REPUBLIKA.CO.ID, JAKARTA -- Seorang remaja putri korban perkosaan di Jambi mendekam di penjara setelah melakukan aborsi. Kabar itu pun memicu gejolak di masyarakat.
Kepala Biro Penerangan Masyarakat Divisi Hubungan Masyarakat Polri Brigadir Jenderal Polisi Mohammad Iqbal menjelaskan konstruksi hukum yang menyebabkan WA dibui. Menurut Iqbal, kasus tersebut sudah melalui proses penyelidikan dan penyidikan polisi sehingga diproses oleh Jaksa Penuntut Umum (JPU).
Jaksa kemudian menganalisis dan memastikan berkas lengkap sehingga remaja dengan inisial berinisial WA (15 tahun) itu dituntut di pengadilan. Pengadilan Negeri Muara Bulian menghukumnya enam bulan penjara pada 19 Juli 2018 karena aborsi.

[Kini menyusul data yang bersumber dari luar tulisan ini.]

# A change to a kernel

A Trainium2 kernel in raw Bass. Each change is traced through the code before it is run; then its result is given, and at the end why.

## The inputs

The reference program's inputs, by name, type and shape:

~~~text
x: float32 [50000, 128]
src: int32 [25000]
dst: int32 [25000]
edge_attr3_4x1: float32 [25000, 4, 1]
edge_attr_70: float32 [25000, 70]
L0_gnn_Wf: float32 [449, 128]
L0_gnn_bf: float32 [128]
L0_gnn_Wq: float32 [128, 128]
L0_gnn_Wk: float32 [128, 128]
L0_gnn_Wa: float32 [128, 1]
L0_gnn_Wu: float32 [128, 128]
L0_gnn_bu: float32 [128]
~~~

WA melakukan aborsi setelah diperkosa oleh kakak kandungnya sendiri. Mengapa korban pemerkosaan dihukum?
"Fakta hukumnya, korban melakukan aborsi. Itu kan menghilangkan nyawa juga jadi hukum harus tegak," kata Iqbal di Markas Besar Polri, Jakarta, Rabu (1/8).
Iqbal menjelaskan, aborsi tergolong sebagai penghilangan nyawa yang tidak dilegalkan. Mengenai kasus di Jambi, Kepolisian, Kejaksaan, dan pengadilan setempat menganggap aborsi sebagai perbuatan melawan hukum sehingga terjadilah vonis bagi WA.

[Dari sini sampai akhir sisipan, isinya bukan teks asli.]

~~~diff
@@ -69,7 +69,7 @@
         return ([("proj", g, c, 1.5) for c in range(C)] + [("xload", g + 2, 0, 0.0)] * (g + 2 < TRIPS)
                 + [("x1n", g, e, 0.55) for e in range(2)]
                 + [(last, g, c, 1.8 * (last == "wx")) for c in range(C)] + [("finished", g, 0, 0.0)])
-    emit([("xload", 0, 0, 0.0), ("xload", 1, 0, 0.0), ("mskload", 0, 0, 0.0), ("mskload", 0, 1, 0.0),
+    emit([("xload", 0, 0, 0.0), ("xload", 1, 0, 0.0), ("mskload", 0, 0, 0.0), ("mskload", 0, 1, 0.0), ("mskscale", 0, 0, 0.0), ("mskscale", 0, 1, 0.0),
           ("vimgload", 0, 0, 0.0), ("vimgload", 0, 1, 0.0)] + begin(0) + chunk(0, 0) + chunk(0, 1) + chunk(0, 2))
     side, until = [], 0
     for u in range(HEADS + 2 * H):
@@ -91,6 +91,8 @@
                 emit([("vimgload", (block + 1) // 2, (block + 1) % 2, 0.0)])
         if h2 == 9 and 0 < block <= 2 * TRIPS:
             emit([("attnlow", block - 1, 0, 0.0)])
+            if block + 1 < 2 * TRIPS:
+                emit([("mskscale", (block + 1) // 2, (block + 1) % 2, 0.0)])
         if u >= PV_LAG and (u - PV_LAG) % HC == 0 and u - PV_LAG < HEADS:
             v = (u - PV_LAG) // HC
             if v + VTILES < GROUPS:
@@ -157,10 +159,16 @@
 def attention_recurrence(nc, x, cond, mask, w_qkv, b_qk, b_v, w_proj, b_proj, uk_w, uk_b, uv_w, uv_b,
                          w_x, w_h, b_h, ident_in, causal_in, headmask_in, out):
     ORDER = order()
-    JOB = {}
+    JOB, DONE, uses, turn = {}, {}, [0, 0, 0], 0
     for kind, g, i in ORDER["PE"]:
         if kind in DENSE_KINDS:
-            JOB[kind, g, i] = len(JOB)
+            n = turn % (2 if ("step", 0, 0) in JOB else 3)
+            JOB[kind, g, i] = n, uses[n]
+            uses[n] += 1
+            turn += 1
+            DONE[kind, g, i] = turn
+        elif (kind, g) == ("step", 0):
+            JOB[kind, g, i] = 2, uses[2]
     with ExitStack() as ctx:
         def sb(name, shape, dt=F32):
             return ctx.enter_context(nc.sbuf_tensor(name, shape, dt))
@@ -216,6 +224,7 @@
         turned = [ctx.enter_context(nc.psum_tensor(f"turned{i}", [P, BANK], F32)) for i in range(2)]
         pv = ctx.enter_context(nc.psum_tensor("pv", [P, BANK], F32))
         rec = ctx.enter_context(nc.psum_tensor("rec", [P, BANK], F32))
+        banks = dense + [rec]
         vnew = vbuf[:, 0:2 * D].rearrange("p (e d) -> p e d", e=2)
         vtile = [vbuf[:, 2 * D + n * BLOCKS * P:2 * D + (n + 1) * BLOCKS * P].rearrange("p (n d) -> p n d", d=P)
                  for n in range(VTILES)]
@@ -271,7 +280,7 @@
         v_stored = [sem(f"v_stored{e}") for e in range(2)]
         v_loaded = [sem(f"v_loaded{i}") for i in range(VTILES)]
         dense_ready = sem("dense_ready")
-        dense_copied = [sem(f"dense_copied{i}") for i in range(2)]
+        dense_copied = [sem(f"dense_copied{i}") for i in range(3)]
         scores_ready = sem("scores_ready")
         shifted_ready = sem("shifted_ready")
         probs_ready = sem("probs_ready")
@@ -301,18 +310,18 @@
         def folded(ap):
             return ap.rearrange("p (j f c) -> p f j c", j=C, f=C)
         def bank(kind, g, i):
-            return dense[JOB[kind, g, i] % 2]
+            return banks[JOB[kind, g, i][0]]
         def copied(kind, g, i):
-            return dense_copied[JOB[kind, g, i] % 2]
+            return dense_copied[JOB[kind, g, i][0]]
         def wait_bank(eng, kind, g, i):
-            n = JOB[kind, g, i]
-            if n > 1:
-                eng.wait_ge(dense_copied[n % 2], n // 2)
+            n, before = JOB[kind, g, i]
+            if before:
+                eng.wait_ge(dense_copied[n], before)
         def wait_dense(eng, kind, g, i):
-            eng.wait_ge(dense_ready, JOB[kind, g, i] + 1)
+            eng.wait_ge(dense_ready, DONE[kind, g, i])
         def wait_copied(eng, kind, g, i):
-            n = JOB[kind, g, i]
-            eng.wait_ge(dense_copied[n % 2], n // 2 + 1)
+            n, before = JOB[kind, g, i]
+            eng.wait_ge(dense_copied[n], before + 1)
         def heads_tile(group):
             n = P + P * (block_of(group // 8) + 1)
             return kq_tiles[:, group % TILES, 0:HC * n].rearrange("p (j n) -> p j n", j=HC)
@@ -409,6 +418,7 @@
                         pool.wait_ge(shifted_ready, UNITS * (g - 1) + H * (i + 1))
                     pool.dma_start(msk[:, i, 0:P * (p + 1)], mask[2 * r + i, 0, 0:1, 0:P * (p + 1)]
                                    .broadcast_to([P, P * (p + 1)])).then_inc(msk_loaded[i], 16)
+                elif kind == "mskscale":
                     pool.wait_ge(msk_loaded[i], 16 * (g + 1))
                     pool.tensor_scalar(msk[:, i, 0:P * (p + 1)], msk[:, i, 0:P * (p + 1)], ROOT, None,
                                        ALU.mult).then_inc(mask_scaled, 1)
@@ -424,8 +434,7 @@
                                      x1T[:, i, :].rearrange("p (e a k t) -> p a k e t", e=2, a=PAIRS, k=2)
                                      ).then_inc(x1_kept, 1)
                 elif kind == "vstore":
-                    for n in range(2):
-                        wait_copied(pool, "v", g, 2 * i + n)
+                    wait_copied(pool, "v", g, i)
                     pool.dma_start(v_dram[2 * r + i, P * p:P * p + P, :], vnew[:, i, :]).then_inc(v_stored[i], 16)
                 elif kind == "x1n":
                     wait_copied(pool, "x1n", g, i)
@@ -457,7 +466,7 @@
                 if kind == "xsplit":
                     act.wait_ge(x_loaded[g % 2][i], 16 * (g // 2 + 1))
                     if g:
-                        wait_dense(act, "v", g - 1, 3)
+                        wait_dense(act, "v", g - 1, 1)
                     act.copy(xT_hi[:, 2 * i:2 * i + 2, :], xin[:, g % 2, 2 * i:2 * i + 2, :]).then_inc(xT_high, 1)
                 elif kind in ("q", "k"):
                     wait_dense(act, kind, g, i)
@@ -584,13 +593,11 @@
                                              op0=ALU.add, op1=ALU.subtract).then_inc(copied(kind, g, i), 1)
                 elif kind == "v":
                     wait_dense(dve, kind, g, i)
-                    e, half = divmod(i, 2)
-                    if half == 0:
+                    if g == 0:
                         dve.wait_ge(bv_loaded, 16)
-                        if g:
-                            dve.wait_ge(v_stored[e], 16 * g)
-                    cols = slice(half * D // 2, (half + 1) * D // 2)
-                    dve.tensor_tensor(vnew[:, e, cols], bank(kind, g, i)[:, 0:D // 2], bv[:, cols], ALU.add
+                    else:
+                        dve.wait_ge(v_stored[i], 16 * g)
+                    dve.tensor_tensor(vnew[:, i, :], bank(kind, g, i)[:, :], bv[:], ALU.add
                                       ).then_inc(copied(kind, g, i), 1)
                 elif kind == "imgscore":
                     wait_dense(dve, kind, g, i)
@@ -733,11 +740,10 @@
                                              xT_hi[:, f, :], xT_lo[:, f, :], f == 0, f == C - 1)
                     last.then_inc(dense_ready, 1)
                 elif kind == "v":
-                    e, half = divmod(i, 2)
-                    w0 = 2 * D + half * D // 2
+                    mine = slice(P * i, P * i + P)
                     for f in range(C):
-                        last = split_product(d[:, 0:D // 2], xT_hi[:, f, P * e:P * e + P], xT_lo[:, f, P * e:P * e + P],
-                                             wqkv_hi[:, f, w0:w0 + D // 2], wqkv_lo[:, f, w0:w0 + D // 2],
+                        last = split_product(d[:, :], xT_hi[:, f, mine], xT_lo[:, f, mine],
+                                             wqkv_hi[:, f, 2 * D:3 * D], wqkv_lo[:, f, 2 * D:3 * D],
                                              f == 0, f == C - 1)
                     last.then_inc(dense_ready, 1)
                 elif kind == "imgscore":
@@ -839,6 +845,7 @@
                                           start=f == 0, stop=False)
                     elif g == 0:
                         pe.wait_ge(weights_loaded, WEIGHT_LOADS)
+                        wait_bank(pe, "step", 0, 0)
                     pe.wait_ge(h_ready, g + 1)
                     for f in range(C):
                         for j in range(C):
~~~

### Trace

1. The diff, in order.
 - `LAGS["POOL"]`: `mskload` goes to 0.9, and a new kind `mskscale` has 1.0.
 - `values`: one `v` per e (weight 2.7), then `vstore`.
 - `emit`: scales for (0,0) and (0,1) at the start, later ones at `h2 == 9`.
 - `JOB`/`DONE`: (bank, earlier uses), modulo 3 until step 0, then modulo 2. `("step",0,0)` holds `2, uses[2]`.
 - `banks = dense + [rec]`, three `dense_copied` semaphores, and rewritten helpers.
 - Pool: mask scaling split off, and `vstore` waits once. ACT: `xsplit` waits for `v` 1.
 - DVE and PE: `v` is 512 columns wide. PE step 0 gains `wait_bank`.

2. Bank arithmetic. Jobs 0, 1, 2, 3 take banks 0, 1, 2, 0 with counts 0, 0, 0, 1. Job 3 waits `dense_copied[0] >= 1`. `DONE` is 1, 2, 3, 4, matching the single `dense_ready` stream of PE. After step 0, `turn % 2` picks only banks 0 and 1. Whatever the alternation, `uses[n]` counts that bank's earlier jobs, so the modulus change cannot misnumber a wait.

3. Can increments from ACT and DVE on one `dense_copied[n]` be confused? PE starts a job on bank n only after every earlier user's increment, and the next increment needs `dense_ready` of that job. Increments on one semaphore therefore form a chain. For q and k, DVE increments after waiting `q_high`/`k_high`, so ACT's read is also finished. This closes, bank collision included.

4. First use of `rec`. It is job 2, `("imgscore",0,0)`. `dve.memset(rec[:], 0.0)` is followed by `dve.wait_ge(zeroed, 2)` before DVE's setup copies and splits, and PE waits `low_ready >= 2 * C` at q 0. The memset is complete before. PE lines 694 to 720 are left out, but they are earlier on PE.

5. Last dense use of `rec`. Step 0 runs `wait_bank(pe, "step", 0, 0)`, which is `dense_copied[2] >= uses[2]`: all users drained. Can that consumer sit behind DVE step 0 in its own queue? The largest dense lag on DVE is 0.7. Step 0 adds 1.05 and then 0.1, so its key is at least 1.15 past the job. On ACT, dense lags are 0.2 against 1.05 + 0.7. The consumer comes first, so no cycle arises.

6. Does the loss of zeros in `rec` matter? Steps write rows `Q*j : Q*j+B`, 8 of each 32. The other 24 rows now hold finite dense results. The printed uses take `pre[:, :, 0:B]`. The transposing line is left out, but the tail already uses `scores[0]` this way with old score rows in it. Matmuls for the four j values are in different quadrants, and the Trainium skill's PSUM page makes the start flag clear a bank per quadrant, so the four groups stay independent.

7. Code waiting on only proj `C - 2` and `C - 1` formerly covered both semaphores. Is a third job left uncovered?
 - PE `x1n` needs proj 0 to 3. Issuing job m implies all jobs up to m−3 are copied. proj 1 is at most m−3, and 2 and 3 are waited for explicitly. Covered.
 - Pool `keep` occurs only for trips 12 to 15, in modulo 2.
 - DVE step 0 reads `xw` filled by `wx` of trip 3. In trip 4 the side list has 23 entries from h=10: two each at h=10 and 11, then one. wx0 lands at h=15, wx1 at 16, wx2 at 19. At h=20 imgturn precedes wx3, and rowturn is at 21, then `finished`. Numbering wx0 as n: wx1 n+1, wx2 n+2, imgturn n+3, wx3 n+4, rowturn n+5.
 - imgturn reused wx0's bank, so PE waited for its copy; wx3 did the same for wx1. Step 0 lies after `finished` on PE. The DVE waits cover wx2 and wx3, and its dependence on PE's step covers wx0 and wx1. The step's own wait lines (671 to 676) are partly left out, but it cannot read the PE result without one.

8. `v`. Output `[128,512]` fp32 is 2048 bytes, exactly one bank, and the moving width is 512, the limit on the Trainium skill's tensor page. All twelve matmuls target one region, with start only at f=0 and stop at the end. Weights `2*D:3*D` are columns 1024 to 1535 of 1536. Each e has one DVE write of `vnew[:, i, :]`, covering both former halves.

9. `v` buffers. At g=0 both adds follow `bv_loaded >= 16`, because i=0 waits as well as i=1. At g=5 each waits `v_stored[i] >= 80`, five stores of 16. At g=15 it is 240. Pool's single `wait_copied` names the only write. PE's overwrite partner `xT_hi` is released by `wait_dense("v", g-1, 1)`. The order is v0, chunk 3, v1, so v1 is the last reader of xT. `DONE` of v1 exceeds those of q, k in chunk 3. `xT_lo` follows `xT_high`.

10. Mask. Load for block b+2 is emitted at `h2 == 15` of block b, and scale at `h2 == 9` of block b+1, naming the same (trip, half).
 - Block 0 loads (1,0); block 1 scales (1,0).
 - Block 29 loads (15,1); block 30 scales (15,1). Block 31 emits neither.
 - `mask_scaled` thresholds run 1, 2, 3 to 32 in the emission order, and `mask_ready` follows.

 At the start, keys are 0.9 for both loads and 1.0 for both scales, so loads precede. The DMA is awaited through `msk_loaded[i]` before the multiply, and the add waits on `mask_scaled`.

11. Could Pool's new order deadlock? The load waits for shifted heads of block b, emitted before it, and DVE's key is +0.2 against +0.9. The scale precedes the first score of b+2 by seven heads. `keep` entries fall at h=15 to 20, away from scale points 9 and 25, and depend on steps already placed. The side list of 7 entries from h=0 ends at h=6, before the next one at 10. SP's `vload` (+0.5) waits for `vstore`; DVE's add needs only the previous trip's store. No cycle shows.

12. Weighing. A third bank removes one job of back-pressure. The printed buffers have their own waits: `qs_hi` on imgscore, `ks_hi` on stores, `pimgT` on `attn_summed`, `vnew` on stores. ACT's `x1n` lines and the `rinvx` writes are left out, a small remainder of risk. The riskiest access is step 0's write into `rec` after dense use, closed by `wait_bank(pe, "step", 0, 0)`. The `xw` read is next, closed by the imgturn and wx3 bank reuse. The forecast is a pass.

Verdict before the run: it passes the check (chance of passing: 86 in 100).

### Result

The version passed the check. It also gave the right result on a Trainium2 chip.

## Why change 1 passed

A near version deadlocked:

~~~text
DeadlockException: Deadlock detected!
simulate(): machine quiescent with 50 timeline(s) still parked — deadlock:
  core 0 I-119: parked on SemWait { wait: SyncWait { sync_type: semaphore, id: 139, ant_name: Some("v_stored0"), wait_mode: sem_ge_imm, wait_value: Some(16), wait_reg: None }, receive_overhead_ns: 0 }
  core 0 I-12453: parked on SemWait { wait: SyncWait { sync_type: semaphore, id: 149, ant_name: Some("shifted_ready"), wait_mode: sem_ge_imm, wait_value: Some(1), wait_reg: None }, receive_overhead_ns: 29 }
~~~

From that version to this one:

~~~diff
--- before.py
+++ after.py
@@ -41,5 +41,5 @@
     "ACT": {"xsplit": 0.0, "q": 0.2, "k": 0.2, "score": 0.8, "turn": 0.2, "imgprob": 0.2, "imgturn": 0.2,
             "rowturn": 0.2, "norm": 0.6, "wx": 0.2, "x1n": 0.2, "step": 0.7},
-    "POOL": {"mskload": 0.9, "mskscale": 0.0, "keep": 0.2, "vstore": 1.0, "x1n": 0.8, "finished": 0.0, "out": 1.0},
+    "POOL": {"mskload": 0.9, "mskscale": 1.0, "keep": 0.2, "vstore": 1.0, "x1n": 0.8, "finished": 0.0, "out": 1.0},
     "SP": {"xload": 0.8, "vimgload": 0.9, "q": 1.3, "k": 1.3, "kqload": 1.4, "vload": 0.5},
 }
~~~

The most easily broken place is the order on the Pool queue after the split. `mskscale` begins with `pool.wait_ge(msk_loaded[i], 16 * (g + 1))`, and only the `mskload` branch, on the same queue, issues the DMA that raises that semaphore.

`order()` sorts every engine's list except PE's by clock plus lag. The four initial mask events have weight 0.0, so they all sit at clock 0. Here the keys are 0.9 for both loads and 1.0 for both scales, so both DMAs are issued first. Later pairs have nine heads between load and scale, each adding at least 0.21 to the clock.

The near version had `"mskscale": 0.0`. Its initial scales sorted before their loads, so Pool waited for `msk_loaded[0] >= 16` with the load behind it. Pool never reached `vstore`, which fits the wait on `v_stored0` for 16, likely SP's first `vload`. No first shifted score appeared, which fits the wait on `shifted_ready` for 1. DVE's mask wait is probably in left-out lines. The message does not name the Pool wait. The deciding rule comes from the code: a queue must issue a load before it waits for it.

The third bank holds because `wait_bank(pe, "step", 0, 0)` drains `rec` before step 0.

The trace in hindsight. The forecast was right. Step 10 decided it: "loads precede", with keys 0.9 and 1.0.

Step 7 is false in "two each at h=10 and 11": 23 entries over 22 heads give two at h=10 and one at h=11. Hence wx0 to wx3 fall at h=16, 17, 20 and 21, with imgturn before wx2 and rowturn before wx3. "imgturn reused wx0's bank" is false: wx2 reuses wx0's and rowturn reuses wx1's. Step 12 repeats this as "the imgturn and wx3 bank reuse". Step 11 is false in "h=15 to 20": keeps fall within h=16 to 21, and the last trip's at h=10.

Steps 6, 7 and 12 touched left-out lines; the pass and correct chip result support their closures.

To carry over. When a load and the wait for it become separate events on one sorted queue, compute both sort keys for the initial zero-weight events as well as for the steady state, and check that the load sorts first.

Iqbal pun membantah adanya UU yang mengatur legalnya aborsi untuk korban pemerkosaan. Ia menjelaskan aborsi hanya dapat dibenarkan dalam kondisi darurat.
"Apabila tidak diaborsi kemudian menghilangkan nyawa ibunya maka atas dasar kesehatan, itu diperbolehkan," jelasnya.
Kendati demikian, Iqbal menyatakan akan ada tindakan khusus atau lex specialis mengingat WA adalah perempuan yang masih di bawah umur. Ia pun berjanji akan mempelajari fakta-fakta yang ada di Polres Muara Bulian di Jambi.
Iqbal memaparkan polisi pun akan mengusut tuntas kasus pemerkosaannya. Ibu korban bahkan akan diperiksa polisi.
"Kami akan cek dan saya minta polisi di sana harus tampil bukan hanya sebagai penegak hukumm tapi pengayom masyarakat. Ada hati nurani yang dikedepankan," kata Iqbal.